A callable can also be an argument for the `to_format` parameter, with the
additional, optional, `to_format_buffer` parameter. Some pandas dataframe writing
methods, such as `pd.to_pickle`, have a required path argument, that must be
either a string file path or a bytes object. An example for writing data to a
pickle file would be:
```{code-cell} python
import tempfile
def custom_to_pickle(data, *args, **kwargs):
return data.to_pickle(*args, **kwargs)
def custom_to_pickle_buffer():
"""Create a named temporary file handle to write the pickle file."""
return tempfile.NamedTemporaryFile()
class OutSchemaPickleCallable(OutSchema):
class Config:
to_format = custom_to_pickle
# If provided, the output of this function will be supplied as
# the first positional argument to the ``to_format`` function.
to_format_buffer = custom_to_pickle_buffer
```
In this example, we use a `custom_to_pickle_buffer` function as the
`to_format_buffer` property, which returns a {func}`tempfile.NamedTemporaryFile`.

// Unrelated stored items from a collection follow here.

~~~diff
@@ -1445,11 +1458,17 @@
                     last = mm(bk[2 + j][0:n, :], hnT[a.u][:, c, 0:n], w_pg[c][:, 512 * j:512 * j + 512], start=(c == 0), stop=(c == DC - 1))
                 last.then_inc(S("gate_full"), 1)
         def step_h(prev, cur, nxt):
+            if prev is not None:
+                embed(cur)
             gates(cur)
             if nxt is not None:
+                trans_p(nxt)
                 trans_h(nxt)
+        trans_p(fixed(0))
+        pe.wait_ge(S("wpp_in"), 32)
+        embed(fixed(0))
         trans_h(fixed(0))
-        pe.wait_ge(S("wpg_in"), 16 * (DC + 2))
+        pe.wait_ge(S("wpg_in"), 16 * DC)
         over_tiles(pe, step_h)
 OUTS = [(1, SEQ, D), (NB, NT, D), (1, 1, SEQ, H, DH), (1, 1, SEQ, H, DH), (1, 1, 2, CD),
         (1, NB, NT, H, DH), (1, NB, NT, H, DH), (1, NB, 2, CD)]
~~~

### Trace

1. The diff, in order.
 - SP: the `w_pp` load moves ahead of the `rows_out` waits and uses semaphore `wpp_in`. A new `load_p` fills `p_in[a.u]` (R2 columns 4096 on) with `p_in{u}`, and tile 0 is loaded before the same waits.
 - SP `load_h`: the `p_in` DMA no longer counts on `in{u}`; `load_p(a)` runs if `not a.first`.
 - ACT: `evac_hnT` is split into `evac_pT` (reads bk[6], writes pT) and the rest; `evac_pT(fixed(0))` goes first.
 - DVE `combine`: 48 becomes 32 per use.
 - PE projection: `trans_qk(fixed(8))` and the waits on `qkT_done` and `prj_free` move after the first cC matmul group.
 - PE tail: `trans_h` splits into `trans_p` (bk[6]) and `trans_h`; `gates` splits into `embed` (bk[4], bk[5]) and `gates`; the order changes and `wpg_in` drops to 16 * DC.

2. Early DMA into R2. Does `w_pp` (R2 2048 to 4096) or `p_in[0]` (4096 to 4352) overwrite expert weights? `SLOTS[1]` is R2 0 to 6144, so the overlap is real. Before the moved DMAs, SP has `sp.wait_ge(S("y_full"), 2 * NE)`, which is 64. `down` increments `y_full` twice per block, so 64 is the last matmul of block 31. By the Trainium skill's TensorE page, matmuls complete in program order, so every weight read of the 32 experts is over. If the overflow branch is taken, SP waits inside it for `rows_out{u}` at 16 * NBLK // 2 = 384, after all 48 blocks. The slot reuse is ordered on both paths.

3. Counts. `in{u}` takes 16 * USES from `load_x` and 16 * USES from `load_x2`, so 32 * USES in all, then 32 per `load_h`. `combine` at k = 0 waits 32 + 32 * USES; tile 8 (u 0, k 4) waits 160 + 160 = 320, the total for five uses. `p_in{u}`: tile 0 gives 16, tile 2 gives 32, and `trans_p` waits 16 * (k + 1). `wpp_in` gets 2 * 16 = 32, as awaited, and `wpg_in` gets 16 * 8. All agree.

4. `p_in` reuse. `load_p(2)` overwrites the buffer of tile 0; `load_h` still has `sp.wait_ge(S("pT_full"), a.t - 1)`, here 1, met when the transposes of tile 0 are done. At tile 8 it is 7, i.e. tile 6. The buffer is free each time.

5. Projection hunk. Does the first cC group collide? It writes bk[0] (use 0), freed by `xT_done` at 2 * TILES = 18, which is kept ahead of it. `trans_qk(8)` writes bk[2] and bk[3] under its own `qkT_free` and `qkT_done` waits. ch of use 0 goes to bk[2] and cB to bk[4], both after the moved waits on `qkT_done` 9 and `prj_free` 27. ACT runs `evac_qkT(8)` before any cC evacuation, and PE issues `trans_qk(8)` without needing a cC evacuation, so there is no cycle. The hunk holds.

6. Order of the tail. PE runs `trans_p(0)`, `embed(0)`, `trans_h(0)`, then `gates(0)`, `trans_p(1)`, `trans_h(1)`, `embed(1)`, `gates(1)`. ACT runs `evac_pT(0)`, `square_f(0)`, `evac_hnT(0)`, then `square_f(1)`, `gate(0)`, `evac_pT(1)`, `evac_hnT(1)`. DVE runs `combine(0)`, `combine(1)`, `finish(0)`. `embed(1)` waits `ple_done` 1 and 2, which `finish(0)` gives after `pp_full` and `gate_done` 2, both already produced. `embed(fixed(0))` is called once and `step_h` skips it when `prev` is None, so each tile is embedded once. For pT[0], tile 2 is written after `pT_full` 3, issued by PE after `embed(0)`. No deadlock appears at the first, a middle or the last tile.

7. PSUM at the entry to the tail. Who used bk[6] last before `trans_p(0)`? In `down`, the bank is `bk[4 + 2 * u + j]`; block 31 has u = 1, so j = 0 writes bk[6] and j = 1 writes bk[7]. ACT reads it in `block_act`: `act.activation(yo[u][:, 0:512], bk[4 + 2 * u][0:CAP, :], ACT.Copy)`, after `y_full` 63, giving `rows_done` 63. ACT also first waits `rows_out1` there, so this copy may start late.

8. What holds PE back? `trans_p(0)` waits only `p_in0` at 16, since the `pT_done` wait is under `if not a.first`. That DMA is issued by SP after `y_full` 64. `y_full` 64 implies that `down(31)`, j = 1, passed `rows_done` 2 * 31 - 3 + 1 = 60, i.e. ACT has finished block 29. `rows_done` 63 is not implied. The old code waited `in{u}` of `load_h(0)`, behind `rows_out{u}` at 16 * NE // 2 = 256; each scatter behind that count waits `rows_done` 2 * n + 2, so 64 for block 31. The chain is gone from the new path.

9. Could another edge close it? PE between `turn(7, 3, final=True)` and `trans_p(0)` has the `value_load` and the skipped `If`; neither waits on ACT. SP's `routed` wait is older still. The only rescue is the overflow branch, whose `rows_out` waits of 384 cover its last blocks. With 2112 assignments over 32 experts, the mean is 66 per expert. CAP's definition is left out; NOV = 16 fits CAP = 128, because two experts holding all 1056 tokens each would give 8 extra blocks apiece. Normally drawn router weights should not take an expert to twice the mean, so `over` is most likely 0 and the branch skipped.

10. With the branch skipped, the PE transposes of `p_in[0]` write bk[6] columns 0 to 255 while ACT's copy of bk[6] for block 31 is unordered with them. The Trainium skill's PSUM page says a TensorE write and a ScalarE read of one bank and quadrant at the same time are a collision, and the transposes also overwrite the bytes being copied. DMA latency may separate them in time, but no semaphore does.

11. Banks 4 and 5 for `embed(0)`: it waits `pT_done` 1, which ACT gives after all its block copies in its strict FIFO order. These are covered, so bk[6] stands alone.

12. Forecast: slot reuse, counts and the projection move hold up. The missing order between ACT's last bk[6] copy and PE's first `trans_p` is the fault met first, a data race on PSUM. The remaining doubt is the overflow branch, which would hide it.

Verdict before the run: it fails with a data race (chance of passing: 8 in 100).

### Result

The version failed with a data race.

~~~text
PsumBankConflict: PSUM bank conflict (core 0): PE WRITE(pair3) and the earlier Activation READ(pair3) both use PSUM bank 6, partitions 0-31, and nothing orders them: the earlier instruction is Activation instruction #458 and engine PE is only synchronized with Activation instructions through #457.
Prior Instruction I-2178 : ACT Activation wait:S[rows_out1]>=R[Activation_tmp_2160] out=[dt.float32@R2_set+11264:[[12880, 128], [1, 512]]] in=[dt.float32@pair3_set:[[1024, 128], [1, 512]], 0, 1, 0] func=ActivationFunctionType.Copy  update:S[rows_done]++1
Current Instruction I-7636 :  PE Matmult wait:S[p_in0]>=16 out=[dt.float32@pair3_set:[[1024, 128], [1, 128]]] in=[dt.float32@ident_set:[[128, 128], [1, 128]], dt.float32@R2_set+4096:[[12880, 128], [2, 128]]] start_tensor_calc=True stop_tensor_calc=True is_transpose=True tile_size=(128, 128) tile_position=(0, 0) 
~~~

This will be supplied as a positional argument to the `custom_to_pickle`
function.
The full set of configuration options are:
```{eval-rst}
.. list-table:: Title
:widths: 50 60
:header-rows: 1
* - Format
- Argument
* - dict
- "dict"
* - csv
- "csv"
* - json
- "json"
* - feather
- "feather"
* - parquet
- "parquet"
* - pickle
- "pickle"
* - Callable
- Callable
```
## Takeaway
Data Format Conversion using the `{to/from}_format` configuration option
can modify the behavior of {py:func}`~pandera.decorators.check_types` -decorated
functions to convert input data from a particular serialization format into
a dataframe. Additionally, you can convert the output data from a dataframe to
potentially another format.
This dovetails well with the {ref}`FastAPI Integration <fastapi-integration>`
for validating the inputs and outputs of app endpoints.